BRIEF: Output the lines below exactly, please, from the first line until the line with "of the hardware.**", counting both.

STORED DATA:
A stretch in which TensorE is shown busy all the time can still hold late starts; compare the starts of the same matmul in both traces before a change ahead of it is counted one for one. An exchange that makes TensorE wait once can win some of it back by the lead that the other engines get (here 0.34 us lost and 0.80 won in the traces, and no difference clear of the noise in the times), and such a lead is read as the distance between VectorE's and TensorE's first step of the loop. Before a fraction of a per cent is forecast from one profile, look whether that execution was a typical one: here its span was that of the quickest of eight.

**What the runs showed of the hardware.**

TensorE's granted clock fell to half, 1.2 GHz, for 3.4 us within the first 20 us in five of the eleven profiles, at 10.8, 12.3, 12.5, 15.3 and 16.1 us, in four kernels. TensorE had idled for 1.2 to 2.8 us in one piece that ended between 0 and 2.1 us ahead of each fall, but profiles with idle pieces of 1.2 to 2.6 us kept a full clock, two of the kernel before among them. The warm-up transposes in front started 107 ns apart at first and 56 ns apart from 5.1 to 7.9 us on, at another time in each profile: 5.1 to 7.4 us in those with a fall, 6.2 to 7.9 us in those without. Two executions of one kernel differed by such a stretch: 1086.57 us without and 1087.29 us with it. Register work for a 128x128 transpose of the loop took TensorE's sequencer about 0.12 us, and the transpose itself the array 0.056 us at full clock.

RESULT OF THE EXERCISE:
A stretch in which TensorE is shown busy all the time can still hold late starts; compare the starts of the same matmul in both traces before a change ahead of it is counted one for one. An exchange that makes TensorE wait once can win some of it back by the lead that the other engines get (here 0.34 us lost and 0.80 won in the traces, and no difference clear of the noise in the times), and such a lead is read as the distance between VectorE's and TensorE's first step of the loop. Before a fraction of a per cent is forecast from one profile, look whether that execution was a typical one: here its span was that of the quickest of eight.

**What the runs showed of the hardware.**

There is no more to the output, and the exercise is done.